Bernsteinsommer (German Edition)
Kira Lengrien.
Am Morgen des dritten Tages gestand er sich ein, dass die körperliche Arbeit ihm dieses Mal nicht unbedingt zu helfen schien. Außerdem schlief er kaum – und das war für ihn wirklich ein Problem, denn er war einer dieser Menschen, die ihren Nachtschlaf dringend benötigten, um vernünftig funktionieren zu können.
Nach dem Frühstück beschloss er, den Umbau im Dachzimmer ein wenig ruhen zu lassen, stattdessen den nachdrücklichen Rat von Magda Quint zu befolgen und sich eine Weile in den Dünen herumzutreiben. Also schnappte er sich einen leichten Pullover, warf ihn sich über die Schultern und verließ das Martinelli-Haus.
Hier, an ihrem nördlichen Ende, war die Insel recht schmal. Die Häuser von Werner Martinelli und Kira Lengrien standen jeweils einsam auf ihren Anhöhen. Die schmale Sandstraße, die die beiden Grundstücke miteinander verband, war gleichzeitig auch der einzige Verkehrsweg zum Dorf, sobald man die südliche Richtung einschlug.

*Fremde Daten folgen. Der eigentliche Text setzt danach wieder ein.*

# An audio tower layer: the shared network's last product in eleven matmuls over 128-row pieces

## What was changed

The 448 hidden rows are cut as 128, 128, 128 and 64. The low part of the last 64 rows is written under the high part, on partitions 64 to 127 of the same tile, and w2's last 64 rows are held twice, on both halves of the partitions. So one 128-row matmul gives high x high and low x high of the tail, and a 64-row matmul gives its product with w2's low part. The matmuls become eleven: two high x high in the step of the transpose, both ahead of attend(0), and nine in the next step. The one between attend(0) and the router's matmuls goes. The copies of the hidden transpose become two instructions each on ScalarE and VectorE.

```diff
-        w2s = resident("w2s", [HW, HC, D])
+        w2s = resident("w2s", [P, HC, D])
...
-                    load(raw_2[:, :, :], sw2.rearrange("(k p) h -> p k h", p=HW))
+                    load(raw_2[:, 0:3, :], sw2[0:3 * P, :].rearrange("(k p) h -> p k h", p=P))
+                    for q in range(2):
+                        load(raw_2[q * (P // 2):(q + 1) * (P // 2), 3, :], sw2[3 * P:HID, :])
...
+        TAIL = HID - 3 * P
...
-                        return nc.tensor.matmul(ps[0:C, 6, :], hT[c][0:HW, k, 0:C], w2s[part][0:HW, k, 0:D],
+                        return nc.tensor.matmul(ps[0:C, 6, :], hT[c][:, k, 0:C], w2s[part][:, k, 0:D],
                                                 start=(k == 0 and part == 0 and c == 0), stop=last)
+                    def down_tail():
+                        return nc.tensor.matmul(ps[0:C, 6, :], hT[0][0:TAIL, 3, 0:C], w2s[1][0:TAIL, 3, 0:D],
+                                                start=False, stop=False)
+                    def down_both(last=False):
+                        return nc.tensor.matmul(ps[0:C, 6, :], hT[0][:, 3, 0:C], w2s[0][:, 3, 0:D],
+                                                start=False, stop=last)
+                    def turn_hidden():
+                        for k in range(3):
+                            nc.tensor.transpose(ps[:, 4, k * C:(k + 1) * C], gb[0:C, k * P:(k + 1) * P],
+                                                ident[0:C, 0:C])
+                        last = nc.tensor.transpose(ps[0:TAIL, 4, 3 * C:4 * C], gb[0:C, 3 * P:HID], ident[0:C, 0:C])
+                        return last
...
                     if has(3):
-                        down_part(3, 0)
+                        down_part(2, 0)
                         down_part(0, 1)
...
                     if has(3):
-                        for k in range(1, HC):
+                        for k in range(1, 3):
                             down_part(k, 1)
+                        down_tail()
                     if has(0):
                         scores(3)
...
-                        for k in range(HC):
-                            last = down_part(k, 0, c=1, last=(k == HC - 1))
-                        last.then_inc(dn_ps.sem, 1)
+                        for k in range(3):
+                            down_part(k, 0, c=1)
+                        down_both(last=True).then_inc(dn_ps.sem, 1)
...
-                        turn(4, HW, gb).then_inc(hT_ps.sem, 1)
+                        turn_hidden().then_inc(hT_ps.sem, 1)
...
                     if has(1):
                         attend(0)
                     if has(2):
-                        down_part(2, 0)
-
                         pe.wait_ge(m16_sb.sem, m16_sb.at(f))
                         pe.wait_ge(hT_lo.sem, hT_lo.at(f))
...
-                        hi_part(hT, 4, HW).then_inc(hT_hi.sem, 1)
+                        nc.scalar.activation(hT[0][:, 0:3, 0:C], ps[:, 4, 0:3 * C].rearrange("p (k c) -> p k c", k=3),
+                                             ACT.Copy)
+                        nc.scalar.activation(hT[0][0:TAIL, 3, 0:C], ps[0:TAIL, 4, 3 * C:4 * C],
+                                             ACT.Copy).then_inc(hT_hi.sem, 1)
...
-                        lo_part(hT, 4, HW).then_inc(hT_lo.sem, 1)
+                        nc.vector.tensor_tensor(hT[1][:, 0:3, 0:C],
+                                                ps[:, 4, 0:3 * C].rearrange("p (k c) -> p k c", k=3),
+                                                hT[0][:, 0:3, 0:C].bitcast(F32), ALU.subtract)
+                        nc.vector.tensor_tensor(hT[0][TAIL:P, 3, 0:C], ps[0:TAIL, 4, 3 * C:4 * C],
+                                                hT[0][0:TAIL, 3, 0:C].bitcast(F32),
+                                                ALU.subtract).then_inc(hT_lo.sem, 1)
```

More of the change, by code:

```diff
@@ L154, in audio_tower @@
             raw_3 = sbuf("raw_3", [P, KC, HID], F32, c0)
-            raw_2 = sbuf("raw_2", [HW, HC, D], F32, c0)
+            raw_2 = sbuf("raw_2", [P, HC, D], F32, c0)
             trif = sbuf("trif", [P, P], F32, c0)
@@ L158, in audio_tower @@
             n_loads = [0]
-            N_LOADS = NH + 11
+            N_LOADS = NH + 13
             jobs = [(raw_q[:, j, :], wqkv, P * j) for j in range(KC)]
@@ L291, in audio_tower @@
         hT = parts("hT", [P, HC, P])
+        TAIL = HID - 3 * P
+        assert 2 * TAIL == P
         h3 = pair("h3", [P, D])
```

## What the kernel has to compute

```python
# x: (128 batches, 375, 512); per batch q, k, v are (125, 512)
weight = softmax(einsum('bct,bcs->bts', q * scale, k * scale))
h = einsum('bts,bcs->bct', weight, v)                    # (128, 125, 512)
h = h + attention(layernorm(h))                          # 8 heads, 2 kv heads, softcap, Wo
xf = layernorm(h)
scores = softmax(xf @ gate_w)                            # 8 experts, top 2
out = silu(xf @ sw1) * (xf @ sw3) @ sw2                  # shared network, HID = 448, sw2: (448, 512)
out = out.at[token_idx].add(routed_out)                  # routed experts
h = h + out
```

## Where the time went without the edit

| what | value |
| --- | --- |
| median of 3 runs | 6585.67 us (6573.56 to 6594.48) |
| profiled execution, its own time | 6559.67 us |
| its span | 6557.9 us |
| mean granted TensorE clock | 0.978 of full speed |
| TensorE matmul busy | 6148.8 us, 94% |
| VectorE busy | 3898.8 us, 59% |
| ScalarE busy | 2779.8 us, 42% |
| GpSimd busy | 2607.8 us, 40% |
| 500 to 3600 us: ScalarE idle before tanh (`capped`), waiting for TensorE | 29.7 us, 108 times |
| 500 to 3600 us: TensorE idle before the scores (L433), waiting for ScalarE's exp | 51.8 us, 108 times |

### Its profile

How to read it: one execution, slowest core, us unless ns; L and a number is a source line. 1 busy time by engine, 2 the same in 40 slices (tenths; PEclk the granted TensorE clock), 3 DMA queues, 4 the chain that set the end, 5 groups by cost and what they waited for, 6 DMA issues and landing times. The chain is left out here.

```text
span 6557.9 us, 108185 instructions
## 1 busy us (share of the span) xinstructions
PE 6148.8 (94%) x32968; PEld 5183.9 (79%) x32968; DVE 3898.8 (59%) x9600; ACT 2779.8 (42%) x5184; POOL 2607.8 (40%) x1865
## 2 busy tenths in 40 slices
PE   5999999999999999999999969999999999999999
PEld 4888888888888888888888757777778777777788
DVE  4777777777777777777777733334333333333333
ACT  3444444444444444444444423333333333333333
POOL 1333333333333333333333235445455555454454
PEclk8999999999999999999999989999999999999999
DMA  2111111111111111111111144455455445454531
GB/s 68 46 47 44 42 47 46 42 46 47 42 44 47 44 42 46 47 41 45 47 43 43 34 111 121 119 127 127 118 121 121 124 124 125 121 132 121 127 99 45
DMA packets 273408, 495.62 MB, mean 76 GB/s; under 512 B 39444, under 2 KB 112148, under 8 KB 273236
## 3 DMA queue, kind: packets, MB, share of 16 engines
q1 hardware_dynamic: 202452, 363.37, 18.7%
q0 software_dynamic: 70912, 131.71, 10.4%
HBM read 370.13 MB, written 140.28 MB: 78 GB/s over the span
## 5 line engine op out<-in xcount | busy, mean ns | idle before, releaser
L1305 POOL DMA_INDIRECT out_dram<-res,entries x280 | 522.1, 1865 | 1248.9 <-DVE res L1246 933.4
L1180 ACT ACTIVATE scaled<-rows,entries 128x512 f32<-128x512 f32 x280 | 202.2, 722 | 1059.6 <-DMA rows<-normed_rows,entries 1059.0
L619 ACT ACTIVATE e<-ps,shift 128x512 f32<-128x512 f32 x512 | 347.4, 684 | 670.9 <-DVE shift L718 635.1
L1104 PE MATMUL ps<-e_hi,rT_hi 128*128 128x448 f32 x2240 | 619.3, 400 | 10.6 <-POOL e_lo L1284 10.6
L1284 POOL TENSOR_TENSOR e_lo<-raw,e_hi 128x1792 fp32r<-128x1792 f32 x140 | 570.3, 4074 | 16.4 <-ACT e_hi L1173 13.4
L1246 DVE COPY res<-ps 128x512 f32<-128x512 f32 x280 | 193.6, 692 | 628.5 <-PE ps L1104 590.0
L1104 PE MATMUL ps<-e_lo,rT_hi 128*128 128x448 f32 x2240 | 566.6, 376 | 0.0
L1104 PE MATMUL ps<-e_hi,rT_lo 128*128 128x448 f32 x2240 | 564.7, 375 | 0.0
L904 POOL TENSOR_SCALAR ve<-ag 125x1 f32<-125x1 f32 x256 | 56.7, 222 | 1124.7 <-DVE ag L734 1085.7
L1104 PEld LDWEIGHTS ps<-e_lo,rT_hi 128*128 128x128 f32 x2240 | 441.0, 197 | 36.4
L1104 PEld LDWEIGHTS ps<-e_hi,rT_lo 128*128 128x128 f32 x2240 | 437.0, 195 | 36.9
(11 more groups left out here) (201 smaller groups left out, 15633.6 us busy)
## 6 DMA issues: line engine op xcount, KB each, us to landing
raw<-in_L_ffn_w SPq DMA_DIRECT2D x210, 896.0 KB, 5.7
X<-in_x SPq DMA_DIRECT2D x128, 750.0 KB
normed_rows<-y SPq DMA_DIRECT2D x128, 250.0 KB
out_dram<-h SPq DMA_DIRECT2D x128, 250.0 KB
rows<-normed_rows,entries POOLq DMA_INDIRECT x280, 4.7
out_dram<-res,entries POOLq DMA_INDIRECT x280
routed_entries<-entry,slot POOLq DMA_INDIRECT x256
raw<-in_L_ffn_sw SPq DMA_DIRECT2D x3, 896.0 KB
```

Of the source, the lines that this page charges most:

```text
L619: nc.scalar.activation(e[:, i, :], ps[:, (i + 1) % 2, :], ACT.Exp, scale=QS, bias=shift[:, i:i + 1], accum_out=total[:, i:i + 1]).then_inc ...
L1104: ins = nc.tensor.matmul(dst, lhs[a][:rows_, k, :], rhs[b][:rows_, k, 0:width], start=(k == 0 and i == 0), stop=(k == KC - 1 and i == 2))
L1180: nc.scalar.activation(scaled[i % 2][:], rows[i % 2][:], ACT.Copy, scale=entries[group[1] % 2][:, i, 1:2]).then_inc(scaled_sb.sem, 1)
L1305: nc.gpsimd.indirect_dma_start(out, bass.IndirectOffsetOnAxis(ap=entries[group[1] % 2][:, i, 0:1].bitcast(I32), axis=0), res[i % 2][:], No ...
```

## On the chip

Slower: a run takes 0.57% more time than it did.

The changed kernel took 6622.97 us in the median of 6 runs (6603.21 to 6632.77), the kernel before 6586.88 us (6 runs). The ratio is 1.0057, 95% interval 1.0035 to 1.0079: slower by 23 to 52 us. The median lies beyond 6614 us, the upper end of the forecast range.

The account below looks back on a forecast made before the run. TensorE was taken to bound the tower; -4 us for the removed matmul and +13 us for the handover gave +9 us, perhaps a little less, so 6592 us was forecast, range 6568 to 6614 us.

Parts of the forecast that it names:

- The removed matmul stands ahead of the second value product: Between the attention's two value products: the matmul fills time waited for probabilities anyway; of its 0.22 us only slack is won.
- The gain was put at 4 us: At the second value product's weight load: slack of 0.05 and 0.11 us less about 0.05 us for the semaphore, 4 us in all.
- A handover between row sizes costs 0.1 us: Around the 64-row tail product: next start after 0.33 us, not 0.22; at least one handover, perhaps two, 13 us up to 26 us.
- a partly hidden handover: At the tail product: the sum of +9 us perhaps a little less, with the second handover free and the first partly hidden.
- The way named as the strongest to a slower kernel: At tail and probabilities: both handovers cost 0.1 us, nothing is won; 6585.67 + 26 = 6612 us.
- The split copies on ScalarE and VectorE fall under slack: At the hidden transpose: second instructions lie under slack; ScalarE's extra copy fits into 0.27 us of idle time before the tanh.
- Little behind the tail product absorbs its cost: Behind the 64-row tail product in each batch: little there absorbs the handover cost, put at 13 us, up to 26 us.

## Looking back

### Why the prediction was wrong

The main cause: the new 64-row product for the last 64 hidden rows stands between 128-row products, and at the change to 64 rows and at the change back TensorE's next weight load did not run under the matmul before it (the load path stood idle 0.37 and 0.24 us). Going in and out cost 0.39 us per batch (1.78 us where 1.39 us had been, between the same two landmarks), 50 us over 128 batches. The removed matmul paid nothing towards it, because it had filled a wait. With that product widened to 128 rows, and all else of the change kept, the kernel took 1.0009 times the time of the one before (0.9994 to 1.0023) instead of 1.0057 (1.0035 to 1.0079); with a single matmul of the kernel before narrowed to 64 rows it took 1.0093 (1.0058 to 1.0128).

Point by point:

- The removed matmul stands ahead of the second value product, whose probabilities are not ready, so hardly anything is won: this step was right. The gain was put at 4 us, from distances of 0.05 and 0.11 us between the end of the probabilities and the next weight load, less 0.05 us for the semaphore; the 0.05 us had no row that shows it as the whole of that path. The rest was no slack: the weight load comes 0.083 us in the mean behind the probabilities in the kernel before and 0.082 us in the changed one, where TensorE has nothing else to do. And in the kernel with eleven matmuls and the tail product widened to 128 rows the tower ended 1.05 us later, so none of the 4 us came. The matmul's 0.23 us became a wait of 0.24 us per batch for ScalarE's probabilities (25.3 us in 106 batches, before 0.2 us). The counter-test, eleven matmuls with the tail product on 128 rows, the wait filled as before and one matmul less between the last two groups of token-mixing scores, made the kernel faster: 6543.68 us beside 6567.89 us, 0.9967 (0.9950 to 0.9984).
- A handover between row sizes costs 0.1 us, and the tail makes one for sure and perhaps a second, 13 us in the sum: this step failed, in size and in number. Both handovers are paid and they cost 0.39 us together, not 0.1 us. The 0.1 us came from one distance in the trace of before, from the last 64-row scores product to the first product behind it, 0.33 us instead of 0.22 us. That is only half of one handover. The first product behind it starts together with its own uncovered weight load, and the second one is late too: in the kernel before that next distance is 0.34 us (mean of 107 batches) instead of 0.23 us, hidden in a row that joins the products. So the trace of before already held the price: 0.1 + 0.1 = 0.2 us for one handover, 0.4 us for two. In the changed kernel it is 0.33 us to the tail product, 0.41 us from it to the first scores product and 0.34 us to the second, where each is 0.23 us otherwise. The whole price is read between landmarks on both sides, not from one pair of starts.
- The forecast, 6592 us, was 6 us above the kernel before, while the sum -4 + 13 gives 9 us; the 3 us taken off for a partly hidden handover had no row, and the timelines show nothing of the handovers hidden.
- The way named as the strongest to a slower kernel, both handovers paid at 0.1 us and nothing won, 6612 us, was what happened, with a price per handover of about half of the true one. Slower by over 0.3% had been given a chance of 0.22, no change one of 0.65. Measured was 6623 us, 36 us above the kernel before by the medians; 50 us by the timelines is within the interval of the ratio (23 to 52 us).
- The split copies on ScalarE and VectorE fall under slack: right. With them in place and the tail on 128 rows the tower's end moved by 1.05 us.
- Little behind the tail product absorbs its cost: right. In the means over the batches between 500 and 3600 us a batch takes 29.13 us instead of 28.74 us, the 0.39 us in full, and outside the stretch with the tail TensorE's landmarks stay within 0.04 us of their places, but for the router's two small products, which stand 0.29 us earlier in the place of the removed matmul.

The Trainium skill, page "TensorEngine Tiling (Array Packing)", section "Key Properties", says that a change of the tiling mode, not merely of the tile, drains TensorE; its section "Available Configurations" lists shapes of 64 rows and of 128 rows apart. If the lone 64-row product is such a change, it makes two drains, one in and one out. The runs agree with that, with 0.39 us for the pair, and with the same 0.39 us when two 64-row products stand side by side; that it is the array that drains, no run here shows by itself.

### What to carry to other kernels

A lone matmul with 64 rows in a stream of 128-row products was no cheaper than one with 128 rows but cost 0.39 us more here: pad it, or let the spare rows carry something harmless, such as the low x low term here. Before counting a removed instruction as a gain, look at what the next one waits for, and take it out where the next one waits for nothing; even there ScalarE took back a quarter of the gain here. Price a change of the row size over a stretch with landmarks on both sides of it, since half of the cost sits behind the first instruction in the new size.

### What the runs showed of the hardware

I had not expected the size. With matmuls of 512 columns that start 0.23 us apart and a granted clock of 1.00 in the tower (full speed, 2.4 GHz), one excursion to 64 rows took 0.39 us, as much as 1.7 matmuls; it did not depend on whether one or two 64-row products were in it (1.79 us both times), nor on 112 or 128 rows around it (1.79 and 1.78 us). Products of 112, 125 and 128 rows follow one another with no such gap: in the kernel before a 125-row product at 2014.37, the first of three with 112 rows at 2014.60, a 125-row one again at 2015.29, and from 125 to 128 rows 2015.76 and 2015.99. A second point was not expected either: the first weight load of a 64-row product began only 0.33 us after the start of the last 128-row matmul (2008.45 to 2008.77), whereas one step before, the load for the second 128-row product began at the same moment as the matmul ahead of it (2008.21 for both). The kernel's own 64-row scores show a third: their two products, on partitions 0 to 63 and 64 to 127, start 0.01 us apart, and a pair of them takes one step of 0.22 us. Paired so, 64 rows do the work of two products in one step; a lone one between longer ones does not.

Finn marschierte zunächst ein gutes Stück die Straße entlang, bevor er den Zufahrtsweg zu Kiras Haus verließ und einfach querfeldein ging. Schon nach wenigen Minuten erreichte er den Deich und dahinter schließlich die Dünen und einen schmalen Strandstreifen. Einige Minuten lang hielt er inne und sah hinaus auf das Meer, doch dann richtete sich sein Blick wieder nach Norden. Er verließ den Strand und stieg auf den Deichrücken zurück, um dort oben, wo es sich leichter laufen ließ, weiter bis zur Nordspitze von Sameland zu spazieren.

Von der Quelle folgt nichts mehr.